From: Joshua Hahn <joshua.hahnjy@gmail.com>
To: "Huang, Ying" <ying.huang@linux.alibaba.com>
Cc: lsf-pc@lists.linux-foundation.org, linux-mm@kvack.org,
linux-kernel@vger.kernel.org, gourry@gourry.net,
hyeonggon.yoo@sk.com, honggyu.kim@sk.com, kernel-team@meta.com
Subject: Re: [LSF/MM/BPF TOPIC] Weighted interleave auto-tuning
Date: Fri, 14 Mar 2025 08:02:46 -0700 [thread overview]
Message-ID: <20250314150248.774524-1-joshua.hahnjy@gmail.com> (raw)
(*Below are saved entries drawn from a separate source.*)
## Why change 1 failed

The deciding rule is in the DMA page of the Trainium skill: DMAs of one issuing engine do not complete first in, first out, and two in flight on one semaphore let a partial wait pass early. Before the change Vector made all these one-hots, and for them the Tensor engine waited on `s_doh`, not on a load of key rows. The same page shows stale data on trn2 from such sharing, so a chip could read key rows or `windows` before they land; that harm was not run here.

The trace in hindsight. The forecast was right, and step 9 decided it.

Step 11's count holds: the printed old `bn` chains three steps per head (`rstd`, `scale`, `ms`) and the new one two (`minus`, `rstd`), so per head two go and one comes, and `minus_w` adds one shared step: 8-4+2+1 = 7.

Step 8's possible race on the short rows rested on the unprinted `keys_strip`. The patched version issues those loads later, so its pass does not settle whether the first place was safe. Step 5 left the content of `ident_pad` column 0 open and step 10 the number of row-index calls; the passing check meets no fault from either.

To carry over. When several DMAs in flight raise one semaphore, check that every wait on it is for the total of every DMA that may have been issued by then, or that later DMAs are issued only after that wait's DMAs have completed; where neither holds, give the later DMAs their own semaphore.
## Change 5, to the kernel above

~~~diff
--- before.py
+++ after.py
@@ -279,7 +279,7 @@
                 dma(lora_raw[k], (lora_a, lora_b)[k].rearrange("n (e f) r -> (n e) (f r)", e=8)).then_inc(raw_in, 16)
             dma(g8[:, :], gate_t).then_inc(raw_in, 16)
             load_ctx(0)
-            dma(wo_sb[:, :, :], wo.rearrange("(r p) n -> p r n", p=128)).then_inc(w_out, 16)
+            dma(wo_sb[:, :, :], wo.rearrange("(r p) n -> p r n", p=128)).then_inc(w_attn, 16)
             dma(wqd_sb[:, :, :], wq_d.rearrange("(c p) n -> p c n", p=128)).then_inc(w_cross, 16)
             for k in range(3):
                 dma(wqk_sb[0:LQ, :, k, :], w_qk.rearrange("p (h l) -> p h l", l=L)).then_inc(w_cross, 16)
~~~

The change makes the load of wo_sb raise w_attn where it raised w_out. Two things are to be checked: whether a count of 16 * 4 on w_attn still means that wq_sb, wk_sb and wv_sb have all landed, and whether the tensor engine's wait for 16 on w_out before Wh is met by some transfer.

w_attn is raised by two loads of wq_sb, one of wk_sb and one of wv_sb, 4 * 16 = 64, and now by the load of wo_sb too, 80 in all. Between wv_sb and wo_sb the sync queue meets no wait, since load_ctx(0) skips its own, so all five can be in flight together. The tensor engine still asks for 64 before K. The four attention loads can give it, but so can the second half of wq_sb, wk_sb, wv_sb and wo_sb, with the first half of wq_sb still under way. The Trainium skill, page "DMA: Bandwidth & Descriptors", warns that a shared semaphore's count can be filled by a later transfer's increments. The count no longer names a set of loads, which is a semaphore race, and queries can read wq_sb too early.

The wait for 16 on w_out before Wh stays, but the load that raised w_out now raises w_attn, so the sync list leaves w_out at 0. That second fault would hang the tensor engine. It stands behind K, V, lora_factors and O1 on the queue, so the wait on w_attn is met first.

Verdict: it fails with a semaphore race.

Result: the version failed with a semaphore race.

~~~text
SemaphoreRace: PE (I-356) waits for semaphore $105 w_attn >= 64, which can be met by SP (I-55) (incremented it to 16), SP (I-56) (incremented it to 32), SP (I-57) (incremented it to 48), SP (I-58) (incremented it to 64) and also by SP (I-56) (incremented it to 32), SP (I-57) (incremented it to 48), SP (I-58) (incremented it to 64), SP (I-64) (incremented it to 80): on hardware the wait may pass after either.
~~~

In-Reply-To: <87frjfx6u4.fsf@DESKTOP-5N7EMDA>
On Fri, 14 Mar 2025 18:08:35 +0800 "Huang, Ying" <ying.huang@linux.alibaba.com> wrote:
> Joshua Hahn <joshua.hahnjy@gmail.com> writes:
>
> > On Thu, 9 Jan 2025 13:50:48 -0500 Joshua Hahn <joshua.hahnjy@gmail.com> wrote:
> >
> >> Hello everyone, I hope everyone has had a great start to 2025!
> >>
> >> Recently, I have been working on a patch series [1] with
> >> Gregory Price <gourry@gourry.net> that provides new default interleave
> >> weights, along with dynamic re-weighting on hotplug events and a series
> >> of UAPIs that allow users to configure how they want the defaults to behave.
> >>
> >> In introducing these new defaults, discussions have opened up in the
> >> community regarding how best to create a UAPI that can provide
> >> coherent and transparent interactions for the user. In particular, consider
> >> this scenario: when a hotplug event happens and a node comes online
> >> with new bandwidth information (and therefore changing the bandwidth
> >> distributions across the system), should user-set weights be overwritten
> >> to reflect the new distributions? If so, how can we justify overwriting
> >> user-set values in a sysfs interface? If not, how will users manually
> >> adjust the node weights to the optimal weight?
> >>
> >> I would like to revisit some of the design choices made for this patch,
> >> including how the defaults were derived, and open the conversation to
> >> hear what the community believes is a reasonable way to allow users to
> >> tune weighted interleave weights. More broadly, I hope to get gather
> >> community insight on how they use weighted interleave, and do my best to
> >> reflect those workflows in the patch.
> >
> > Weighted interleave has since moved onto v7 [1], and a v8 is currently being
> > drafted. Through feedback from reviewers, we have landed on a coherent UAPI
> > that gives users two options: auto mode, which leaves all weight calculation
> > decisions to the system, and manual mode, which leaves weighted interleave
> > the same as it is without the patch.
> >
> > Given that the patch's functionality is mostly concrete and that the questions
> > I hoped to raise during this slot were answered via patch feedback, I hope to
> > ask another question during the talk:
> >
> > Should the system dynamically change what metrics it uses to weight the nodes,
> > based on what bottlenecks the system is currently facing?
> >
> > In the patch, min(read_bandwidth, write_bandwidth) is used as the heuristic
> > to determine what a node's weight should be. However, what if the system is
> > not bottlenecked by bandwidth, but by latency? A system could also be
> > bottlenecked by read bandwidth, but not by write bandwidth.
> >
> > Consider a scenario where a system has many memory nodes with varying
> > latencies and bandwidths. When the system is not bottlenecked by bandwidth,
> > it might prefer to allocate memory from nodes with lower latency. Once the
> > system starts feeling pressured by bandwidth, the weights for high bandwidth
> > (but also high latency) nodes would slowly increase to alleviate pressure
> > from the system. Once the system is back in a manageable state, weights for
> > low latency nodes would start increasing again. Users would not have to be
> > aware of any of this -- they would just see the system take control of the
> > weight changes as the system's needs continue to change.
>
> IIUC, this assumes the capacity of all kinds of memory is large enough.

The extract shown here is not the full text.